O que o Sind-UTE quer saber é simples: quais as reivindicações que a tal entidade fez e que foram atendidas pelo deputado citado por ela? A diretora da APPMG é contra ou a favor do cumprimento da Lei Federal 11.738 (Lei do Piso)? A tal entidade já entrou com quantos processos jurídicos de seus filiados, em Passos, contra o governo mineiro?
Marcação cerrada
Embora haja algumas vozes contrárias, a nossa greve está tendo um maciço apoio da população. São pessoas de todos os segmentos, de todas as profissões, de todas as religiões, de todos os partidos... Algumas pessoas, porém, relembram que uma parte da categoria ajudou a eleger Anastasia, Aécio Neves e deputados da base governista. Infelizmente, isso é verdade.
Portanto, temos de fazer marcação cerrada a esses políticos que apóiam o governador e o senador Aécio (este é outro que virou as costas para a categoria – o que não é novidade!), cobrando deles o cumprimento das promessas de campanha para a Educação. Não só deles, mas também do governo federal.
Afinal, se investirem pesado em educação – como queremos –, ficará cada vez mais difícil termos, no país, escândalos como os chamados mensalões do PT, do PSDB mineiro, do Democrata do Distrito Federal. Ou seja: se não formarmos cidadãos críticos e conscientes, este país vai pro beleléu...
Novas da greve em BH
Nesta quarta-feira (21), a Comissão de Negociação do nosso Sindicato se reuniu com o presidente da Assembléia Legislativa, deputado Dinis Pinheiro (PSDB), e parlamentares da base governista e de oposição. Dinis prometeu tentar reabrir o diálogo entre as partes (sindicato e governo). É só o governo não mandar a mesma resposta: “Só negocio se acabar a greve”.
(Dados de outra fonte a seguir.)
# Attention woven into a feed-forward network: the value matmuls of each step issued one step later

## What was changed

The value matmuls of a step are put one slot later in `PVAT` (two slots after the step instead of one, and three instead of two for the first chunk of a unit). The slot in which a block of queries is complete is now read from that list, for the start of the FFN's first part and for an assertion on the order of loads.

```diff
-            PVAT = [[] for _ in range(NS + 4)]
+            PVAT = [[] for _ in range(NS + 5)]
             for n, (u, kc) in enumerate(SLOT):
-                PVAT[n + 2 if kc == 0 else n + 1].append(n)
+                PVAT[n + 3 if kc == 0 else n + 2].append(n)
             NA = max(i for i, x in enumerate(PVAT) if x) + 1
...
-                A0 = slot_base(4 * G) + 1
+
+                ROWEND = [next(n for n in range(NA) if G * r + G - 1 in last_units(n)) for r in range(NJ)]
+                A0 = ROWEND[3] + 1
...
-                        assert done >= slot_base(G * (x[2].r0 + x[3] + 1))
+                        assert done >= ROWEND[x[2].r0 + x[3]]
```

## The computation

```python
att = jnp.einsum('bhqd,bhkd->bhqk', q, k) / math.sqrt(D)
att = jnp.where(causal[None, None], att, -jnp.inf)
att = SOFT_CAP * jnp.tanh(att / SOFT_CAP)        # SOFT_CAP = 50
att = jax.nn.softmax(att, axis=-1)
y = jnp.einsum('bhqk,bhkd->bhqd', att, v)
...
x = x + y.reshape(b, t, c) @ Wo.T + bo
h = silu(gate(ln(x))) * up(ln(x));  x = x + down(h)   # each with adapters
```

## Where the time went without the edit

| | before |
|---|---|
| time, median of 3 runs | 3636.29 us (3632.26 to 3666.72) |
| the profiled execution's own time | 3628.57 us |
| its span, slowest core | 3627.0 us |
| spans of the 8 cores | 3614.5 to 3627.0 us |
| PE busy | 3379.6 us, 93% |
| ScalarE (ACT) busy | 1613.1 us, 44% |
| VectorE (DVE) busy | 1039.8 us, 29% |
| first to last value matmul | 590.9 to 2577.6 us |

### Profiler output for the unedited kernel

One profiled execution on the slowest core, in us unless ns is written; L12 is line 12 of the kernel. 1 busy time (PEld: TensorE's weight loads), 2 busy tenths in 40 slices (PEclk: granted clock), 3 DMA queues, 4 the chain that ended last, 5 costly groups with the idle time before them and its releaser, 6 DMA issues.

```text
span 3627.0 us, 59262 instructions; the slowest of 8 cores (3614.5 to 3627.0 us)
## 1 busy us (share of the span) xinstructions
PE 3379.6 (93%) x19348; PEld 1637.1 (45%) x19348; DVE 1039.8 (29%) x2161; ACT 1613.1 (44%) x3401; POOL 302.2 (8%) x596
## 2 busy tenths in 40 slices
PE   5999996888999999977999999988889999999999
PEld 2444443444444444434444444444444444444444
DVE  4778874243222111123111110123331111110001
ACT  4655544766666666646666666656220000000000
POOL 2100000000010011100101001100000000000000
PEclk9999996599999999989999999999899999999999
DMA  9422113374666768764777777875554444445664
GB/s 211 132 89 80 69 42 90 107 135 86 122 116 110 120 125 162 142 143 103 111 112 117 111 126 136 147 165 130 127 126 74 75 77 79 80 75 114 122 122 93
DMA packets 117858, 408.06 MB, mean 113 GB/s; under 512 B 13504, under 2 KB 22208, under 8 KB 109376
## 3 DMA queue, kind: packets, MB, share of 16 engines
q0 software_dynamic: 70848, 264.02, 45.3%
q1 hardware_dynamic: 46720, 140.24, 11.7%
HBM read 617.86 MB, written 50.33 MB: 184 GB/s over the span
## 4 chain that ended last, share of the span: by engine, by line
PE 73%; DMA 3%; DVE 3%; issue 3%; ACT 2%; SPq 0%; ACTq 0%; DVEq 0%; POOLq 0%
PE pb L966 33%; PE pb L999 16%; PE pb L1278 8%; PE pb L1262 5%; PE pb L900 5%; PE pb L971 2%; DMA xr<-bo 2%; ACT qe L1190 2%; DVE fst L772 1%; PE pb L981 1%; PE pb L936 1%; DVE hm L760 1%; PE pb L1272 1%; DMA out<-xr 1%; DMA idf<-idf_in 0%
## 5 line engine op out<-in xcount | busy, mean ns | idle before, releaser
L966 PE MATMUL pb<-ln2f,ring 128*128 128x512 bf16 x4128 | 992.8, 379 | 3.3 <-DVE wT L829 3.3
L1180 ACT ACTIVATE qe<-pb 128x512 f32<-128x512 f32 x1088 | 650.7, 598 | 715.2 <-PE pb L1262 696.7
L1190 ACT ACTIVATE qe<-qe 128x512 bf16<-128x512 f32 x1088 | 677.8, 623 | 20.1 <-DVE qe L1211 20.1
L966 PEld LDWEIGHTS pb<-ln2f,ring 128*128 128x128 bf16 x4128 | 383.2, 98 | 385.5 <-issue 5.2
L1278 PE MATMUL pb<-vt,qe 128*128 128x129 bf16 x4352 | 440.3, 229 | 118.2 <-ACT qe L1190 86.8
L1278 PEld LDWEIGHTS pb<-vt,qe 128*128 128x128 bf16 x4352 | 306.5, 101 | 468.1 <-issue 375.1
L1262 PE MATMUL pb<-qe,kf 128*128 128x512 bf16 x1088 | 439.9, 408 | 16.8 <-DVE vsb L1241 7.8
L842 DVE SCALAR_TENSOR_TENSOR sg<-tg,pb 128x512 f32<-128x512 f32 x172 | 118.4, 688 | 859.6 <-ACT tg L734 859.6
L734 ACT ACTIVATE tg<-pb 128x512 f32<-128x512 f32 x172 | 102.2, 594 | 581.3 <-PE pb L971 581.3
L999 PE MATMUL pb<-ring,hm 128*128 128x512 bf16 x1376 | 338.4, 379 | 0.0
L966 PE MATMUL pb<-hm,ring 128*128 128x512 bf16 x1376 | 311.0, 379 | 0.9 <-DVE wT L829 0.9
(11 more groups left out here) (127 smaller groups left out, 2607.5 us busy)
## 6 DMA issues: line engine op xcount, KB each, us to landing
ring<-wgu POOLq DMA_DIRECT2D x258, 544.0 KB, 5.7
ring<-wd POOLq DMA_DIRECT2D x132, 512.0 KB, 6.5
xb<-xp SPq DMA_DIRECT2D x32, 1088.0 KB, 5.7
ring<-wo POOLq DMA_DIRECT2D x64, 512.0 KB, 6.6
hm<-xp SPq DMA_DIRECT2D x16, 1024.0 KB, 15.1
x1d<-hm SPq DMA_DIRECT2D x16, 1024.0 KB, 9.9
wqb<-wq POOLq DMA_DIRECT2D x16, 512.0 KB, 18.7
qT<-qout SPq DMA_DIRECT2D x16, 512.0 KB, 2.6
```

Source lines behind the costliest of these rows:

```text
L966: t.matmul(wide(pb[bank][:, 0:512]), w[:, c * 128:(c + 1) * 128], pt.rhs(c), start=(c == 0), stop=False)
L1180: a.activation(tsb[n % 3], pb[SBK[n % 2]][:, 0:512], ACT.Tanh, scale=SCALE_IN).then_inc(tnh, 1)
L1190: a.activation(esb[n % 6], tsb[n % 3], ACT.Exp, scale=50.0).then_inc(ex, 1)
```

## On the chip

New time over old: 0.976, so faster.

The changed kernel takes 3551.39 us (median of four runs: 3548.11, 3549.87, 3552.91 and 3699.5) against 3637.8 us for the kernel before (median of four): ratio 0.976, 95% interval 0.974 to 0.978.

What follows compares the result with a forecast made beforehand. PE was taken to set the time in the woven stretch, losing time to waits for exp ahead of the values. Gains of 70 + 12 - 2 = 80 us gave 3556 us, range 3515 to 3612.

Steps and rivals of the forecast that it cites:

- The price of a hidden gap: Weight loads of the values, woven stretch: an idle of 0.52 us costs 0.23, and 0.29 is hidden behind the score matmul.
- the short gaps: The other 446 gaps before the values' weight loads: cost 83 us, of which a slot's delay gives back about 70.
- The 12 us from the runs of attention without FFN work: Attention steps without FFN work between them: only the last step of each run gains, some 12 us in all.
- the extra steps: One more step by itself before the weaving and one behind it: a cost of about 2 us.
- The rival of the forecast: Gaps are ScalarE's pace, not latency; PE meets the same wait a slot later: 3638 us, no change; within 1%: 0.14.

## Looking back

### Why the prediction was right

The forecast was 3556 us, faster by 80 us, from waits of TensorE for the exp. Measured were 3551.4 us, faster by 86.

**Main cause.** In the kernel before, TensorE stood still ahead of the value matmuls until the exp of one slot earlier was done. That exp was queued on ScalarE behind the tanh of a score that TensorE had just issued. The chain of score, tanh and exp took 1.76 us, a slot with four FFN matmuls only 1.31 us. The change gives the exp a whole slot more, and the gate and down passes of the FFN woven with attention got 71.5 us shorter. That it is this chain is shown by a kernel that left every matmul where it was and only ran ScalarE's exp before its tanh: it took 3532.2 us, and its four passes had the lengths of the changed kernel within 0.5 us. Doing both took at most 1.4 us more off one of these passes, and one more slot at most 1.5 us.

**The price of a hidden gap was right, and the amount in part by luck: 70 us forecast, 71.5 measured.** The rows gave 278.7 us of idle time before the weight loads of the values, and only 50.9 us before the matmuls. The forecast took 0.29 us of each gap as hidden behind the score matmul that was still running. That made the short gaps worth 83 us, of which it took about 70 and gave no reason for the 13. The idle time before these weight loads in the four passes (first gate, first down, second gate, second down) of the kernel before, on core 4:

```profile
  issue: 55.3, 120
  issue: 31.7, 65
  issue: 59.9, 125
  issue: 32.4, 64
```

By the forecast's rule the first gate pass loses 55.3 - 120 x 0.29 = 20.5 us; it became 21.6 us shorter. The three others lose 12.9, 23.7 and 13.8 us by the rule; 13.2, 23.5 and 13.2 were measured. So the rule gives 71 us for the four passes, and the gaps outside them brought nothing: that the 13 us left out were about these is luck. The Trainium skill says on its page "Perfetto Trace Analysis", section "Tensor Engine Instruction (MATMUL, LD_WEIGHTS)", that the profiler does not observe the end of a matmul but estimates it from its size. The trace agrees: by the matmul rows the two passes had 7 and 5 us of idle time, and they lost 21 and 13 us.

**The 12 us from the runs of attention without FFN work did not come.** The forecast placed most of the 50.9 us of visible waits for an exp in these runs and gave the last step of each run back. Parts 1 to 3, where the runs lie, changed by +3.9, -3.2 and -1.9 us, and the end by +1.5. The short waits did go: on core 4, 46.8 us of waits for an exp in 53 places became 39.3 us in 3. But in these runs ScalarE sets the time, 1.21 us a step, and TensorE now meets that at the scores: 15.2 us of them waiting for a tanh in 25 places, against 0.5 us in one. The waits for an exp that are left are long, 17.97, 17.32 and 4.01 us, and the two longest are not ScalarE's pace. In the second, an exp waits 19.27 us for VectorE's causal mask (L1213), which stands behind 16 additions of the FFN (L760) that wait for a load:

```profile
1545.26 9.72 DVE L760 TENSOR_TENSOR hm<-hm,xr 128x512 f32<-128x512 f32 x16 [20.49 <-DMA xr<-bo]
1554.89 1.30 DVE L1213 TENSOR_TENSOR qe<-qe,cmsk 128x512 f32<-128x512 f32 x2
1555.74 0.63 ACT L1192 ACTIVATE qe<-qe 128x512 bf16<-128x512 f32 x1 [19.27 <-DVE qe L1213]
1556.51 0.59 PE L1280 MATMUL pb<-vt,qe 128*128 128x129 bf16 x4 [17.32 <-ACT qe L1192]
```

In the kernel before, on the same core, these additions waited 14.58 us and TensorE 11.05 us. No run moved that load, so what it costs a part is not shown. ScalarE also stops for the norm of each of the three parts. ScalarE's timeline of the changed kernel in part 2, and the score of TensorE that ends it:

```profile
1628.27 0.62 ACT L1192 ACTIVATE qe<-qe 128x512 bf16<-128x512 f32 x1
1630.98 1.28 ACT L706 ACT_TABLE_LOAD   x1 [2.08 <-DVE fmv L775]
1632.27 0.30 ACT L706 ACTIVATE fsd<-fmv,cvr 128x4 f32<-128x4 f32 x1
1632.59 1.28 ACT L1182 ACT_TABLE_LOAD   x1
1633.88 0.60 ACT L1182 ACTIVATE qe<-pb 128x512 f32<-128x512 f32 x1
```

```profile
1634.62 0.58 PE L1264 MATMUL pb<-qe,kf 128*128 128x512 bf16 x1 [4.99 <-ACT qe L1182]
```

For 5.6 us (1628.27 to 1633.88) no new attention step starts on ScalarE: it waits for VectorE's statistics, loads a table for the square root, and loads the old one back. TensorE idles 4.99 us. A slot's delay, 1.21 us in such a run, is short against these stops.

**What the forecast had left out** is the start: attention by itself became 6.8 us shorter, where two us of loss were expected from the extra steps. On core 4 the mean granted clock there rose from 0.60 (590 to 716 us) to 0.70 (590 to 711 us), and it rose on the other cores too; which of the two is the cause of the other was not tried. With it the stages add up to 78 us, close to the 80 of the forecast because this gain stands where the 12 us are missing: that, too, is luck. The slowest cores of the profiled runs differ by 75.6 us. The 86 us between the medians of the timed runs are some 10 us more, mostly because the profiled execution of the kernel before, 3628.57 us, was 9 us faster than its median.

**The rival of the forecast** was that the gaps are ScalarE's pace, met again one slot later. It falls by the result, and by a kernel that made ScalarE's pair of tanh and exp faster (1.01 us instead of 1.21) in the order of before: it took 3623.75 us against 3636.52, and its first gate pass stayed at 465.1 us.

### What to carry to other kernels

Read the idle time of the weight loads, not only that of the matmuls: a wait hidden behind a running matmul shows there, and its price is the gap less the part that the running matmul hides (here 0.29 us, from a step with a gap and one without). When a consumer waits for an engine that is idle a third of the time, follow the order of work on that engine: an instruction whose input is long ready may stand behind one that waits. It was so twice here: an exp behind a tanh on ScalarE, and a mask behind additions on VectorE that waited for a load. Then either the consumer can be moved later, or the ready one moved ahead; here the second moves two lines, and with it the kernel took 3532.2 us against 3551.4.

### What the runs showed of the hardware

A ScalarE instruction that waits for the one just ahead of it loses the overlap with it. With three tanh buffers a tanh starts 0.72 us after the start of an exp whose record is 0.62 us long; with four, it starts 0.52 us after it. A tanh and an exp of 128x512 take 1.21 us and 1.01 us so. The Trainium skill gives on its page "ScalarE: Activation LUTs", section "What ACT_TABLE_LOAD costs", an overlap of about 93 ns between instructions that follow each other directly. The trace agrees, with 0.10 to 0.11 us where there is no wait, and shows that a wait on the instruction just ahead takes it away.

De qualquer forma, leiam a matéria publicada no site do Sind-UTE sobre o encontro na Assembléia intitulada “Presidente da ALMG se compromete a dialogar com Governo para abertura das negociações”.
A Comissão de negociação do Sindicato Único dos Trabalhadores em Educação de Minas Gerais (Sind-UTE/MG) se reuniu na manhã dessa quarta-feira (21/9), com o presidente da Assembleia Legislativa do Estado de Minas Gerais, deputado Dinis Pinheiro (PSDB) e parlamentares da base e oposição. Na ocasião, a categoria reafirmou o desejo de dialogar com o Governo para por fim ao impasse, e para isso, espera contar com o apoio do Poder Legislativo. Dinis Pinheiro se comprometeu a conversar com o Estado, para tentar viabilizar abertura de diálogo entre Governo e Sindicato.
Os trabalhadores/as estão acampados nas dependências da Assembleia Legislativa desde essa terça-feira (20/9), após Assembleia Estadual da categoria. No local eles promovem apitaço, proferem palavras de ordem e exibem faixas com dizeres alusivos as reivindicações da categoria.
O objetivo dessa mobilização é impedir a tramitação do projeto de lei 2355/11, de autoria do Governo do Estado, que prevê melhorias no subsídio. A pressão imposta pelos trabalhadores/as resultou na retirada do projeto da pauta do plenário e a viabilização de encontro com deputado Dinis Pinheiro. “Mesmo com a retirada do projeto de pauta nós vamos permanecer acampados por tempo indeterminado. Nosso objetivo é cobrar dos parlamentares que nos ajudem a viabilizar um processo de negociação com o Governo”, disse a diretora estadual do Sind-UTE/MG, Lecioni Pereira Pinto.